Jones provides an excellent study on the subject of Kargil.  He writes to say that "Kargil was a piece of adventurism that totally backfired because Pakistan's High Command had not thought through the consequences" and blame is laid on Musharraf.  Who was responsible for Kargil? Jones lays the blame on Musharraf adding that "the truth is that just as in 1947 and 1965, Pakistan to fudge its offensive by saying it was carried out by volunteers and not regular troops".  In reality Islamic militants probably accounted for no more than 10 per cent of the total Pakistan Kargil force and even these militants "were only given portering duties".  On Kargil Pakistan lies fully exposed in this well-researched book.  And what about Kashmir? Jones maintains that "first, the Kashmiri people are tiring of the struggle" and "most informed Pakistanis now accept that, given the chance, most Kashmiris would opt for independence rather than a merger with Pakistan".  But above all else, Jones insists, "the people of Kashmir want peace". Furthermore he says that "there is growing feeling in Pakistan that India will never pull out", that Pakistan's size and economic weakness means it is not in a position to force the hand of a country with a billion people and that furthermore "if General Musharraf  or any subsequent Pakistani leader did make a compromise on Kashmir, he or she might receive more support than is generally predicted."

Describing the sentiment in Jammu & Kashmir Jones notes that "with the insurgency over a decade old, most Kashmiris are sick of the conflict and are desperate for peaceful settlement".  It has often been claimed that Pakistan's silly desire or aim is to balkanise India but it is left to Jones to say that balkanisation of Pakistan is a more imminent danger.

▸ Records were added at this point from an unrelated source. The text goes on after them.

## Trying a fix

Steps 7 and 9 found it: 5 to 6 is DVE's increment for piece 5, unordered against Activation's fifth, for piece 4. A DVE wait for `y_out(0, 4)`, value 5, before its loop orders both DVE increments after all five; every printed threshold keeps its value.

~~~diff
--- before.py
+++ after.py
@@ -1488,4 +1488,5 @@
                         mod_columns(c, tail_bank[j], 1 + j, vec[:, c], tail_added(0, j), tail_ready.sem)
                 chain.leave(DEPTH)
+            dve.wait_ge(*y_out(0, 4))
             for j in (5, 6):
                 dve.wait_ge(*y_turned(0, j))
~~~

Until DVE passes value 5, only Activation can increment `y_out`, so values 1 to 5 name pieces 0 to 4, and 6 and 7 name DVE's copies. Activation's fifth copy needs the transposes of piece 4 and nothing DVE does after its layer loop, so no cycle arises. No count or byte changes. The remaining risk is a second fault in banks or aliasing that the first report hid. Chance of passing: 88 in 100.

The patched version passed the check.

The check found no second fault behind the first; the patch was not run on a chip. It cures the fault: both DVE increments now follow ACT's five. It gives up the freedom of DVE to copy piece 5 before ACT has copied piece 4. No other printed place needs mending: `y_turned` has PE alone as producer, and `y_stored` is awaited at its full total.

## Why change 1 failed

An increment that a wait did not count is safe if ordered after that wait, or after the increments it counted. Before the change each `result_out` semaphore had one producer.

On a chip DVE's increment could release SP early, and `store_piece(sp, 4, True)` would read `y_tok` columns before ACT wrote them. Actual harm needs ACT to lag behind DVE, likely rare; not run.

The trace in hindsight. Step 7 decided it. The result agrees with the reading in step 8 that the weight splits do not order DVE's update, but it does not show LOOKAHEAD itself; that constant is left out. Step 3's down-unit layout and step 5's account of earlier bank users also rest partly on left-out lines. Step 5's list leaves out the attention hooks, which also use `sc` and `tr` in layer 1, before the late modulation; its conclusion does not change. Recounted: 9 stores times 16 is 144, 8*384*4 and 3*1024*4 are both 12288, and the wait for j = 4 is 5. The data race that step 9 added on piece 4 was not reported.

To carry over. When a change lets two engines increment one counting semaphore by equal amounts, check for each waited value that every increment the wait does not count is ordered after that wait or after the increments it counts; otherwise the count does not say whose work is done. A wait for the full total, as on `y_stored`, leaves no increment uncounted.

Writing of a Baloch tribal Chief Jones days that "Pakistan may have been in existence for over half a century",   but for the Baloch chief, Pakistani troops in his vicinity is an "occupation army" and Jones adds for good measure "Other chiefs, feudal leaders and politicians in Baluchistan, rural Sindh, NWFP and even some in parts of southern Punjab share his attitude towards Pakistan".  Islam was bound to be the binding force but for many, ethnic groups have proved to be stronger.  And that was what Ms Lamb had stated a decade earlier. Things haven't for the better I Pakistan.  This book has to be read to be believed.

Jones is not as bitter as Ms Lamb; he tries to give credit to Musharraf but even of him he says in clear terms that thought he may be a "benign leader, he has so far failed to do better".  Jones has no respect for the pakistan Army which he says "enjoy a better reputation that it deserves" and that "both on the field of battle and in periods of military rule, it record has been far from glorious".   Indeed say Jones, "democracy has few supporters in Pakistan".  May be President Bush of US should read this book about a failed state in which a list of major defaulters in November 2001 owed the state over Rs.211 billion! Jones insists that Pakistan's state institutions are so weak that the result has been "a prolonged deep economic and social crisis". So right he is.  And the book tells it al. And how!